Tutorial 7 · Release
Versioning
8 min read · Includes video
Prefer to read? The written steps below cover everything in this video.
What you'll learn
- The version types in Artifact (Draft, Snapshot, Release, Cancelled) and when to use each
- How to open Version History and branch new drafts
- How to save a snapshot and how to publish a Release with metadata and PDFs
- How to release the wiring diagram and its harnesses together — or pick just the items you need
- The end-to-end release process — readiness checks, sign-off, cutting the release, distribution, and superseding old releases
- How to copy shareable links for diagrams and specific versions
Prerequisites
- Complete Tutorial 4: Make your First Diagram. You need a diagram with at least one draft version to work with.
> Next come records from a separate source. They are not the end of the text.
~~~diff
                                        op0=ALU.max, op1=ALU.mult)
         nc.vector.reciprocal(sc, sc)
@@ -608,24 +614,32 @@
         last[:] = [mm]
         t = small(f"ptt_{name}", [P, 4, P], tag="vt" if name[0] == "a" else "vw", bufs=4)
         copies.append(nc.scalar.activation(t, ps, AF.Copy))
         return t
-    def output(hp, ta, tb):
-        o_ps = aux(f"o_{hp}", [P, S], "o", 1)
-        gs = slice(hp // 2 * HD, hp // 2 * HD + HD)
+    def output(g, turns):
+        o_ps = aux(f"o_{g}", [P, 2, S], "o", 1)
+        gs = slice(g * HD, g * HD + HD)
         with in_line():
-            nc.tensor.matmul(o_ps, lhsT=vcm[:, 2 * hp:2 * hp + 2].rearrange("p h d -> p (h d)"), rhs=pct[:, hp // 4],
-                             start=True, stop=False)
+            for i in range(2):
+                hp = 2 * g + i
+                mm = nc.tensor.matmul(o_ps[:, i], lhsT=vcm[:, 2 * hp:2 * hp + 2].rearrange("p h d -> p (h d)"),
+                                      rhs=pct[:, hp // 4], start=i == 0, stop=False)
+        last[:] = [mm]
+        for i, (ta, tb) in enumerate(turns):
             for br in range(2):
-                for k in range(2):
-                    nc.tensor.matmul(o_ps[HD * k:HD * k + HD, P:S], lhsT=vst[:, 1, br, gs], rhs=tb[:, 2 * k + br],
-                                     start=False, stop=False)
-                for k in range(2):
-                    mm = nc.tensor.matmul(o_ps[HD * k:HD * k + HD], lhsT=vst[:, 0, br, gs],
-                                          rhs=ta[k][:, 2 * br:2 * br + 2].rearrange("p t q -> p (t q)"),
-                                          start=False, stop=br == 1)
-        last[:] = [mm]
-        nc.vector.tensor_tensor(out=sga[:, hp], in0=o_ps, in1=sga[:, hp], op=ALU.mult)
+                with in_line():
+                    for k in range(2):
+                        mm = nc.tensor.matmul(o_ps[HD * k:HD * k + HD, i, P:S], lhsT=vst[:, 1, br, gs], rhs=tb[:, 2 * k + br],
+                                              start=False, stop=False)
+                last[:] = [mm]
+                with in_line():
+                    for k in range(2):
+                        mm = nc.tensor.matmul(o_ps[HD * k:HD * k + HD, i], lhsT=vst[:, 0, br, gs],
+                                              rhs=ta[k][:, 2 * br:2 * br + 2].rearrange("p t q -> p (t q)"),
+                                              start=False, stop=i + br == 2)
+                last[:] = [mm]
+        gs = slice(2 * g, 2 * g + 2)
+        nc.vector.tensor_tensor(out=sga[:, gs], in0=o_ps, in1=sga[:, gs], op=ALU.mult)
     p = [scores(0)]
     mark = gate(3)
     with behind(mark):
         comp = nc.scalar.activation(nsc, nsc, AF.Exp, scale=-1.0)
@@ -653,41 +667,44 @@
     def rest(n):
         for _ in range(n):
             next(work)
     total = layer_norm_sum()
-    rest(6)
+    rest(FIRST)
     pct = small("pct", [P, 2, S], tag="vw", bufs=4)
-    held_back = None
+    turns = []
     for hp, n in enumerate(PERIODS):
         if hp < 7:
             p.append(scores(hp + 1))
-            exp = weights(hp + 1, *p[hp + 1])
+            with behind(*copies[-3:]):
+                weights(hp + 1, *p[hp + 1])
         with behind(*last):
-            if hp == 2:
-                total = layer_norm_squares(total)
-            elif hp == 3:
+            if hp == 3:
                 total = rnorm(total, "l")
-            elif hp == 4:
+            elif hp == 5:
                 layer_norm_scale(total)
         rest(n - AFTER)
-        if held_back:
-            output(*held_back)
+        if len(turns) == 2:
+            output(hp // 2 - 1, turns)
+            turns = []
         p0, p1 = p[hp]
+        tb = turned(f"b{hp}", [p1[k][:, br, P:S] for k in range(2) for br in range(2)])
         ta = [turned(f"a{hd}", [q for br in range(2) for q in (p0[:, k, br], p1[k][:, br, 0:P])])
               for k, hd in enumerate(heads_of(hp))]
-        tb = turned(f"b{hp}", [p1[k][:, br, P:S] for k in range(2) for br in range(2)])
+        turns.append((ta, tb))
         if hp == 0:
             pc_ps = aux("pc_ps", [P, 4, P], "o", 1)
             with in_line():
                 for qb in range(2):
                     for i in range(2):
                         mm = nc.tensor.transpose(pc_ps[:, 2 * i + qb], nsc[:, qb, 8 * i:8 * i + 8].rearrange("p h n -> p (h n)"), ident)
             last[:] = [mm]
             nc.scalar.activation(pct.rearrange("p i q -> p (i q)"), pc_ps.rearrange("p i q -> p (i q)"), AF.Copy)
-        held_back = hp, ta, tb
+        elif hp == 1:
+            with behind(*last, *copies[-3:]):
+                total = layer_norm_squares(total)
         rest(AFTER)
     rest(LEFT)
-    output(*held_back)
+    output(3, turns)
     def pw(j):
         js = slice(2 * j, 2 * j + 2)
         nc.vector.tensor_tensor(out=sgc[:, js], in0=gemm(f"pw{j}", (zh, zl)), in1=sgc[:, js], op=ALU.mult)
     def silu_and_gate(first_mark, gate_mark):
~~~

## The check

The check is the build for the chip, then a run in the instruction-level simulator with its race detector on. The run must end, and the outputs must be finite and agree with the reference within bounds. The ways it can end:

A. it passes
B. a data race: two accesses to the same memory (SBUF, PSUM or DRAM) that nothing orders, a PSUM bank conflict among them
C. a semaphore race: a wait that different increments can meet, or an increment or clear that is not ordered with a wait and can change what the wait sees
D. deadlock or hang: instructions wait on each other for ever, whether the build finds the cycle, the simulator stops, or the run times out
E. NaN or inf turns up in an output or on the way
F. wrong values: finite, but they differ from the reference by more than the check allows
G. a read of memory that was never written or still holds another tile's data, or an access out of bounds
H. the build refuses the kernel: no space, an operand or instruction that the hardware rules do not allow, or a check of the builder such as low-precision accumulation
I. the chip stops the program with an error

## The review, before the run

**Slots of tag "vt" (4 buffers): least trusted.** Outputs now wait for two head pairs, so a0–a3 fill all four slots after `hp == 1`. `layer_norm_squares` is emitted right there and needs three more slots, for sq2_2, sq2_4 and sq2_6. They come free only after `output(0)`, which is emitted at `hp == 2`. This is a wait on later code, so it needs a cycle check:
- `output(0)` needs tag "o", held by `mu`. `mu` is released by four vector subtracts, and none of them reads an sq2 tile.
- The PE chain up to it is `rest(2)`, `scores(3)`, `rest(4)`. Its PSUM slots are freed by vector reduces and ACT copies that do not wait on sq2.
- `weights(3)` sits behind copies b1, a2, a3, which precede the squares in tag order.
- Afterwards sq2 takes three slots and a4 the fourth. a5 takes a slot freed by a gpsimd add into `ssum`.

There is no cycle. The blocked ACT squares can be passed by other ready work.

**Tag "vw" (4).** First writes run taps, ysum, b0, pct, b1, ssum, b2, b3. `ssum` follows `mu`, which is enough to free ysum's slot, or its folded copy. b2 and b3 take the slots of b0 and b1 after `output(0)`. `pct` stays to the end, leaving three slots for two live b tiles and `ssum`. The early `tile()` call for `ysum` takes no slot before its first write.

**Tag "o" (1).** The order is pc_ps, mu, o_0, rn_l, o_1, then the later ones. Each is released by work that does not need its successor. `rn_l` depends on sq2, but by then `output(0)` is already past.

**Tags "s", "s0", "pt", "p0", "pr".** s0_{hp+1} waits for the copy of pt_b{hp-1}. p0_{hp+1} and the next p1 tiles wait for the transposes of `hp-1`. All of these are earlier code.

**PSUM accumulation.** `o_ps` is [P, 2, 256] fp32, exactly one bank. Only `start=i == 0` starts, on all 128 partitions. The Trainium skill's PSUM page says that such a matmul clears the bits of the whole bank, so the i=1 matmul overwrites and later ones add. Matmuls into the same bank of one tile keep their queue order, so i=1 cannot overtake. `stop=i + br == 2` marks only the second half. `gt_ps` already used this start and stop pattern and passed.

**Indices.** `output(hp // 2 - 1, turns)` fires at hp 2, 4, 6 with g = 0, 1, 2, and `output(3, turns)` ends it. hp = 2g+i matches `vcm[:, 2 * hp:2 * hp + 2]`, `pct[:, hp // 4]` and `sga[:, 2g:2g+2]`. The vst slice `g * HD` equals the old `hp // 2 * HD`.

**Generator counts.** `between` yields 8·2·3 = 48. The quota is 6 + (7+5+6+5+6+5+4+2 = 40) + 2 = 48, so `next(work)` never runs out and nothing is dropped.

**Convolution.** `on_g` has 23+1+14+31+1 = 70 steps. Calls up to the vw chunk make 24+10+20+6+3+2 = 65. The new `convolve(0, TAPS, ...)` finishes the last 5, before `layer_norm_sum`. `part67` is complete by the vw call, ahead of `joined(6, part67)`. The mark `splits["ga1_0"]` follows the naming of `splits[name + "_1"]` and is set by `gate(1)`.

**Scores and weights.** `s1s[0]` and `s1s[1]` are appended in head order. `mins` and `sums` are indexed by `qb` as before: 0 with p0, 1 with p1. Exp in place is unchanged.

- Complete Tutorial 6: Harness Editor if you want to release harnesses — only harnesses you've laid out (and saved) in the Harness Editor are eligible to release alongside the diagram.
Steps
1Understand the version types
Every diagram in Artifact has a tree of versions linked by parent/child relationships. Each version is one of four types:
- Draft — editable working copy. Drafts autosave continuously.
- Snapshot — frozen read-only copy meant as a historical checkpoint.
- Release — approved, build-ready version with release metadata, drawing number, and optional PDF artifacts.
- Cancelled — a former release that has been withdrawn; shown struck through.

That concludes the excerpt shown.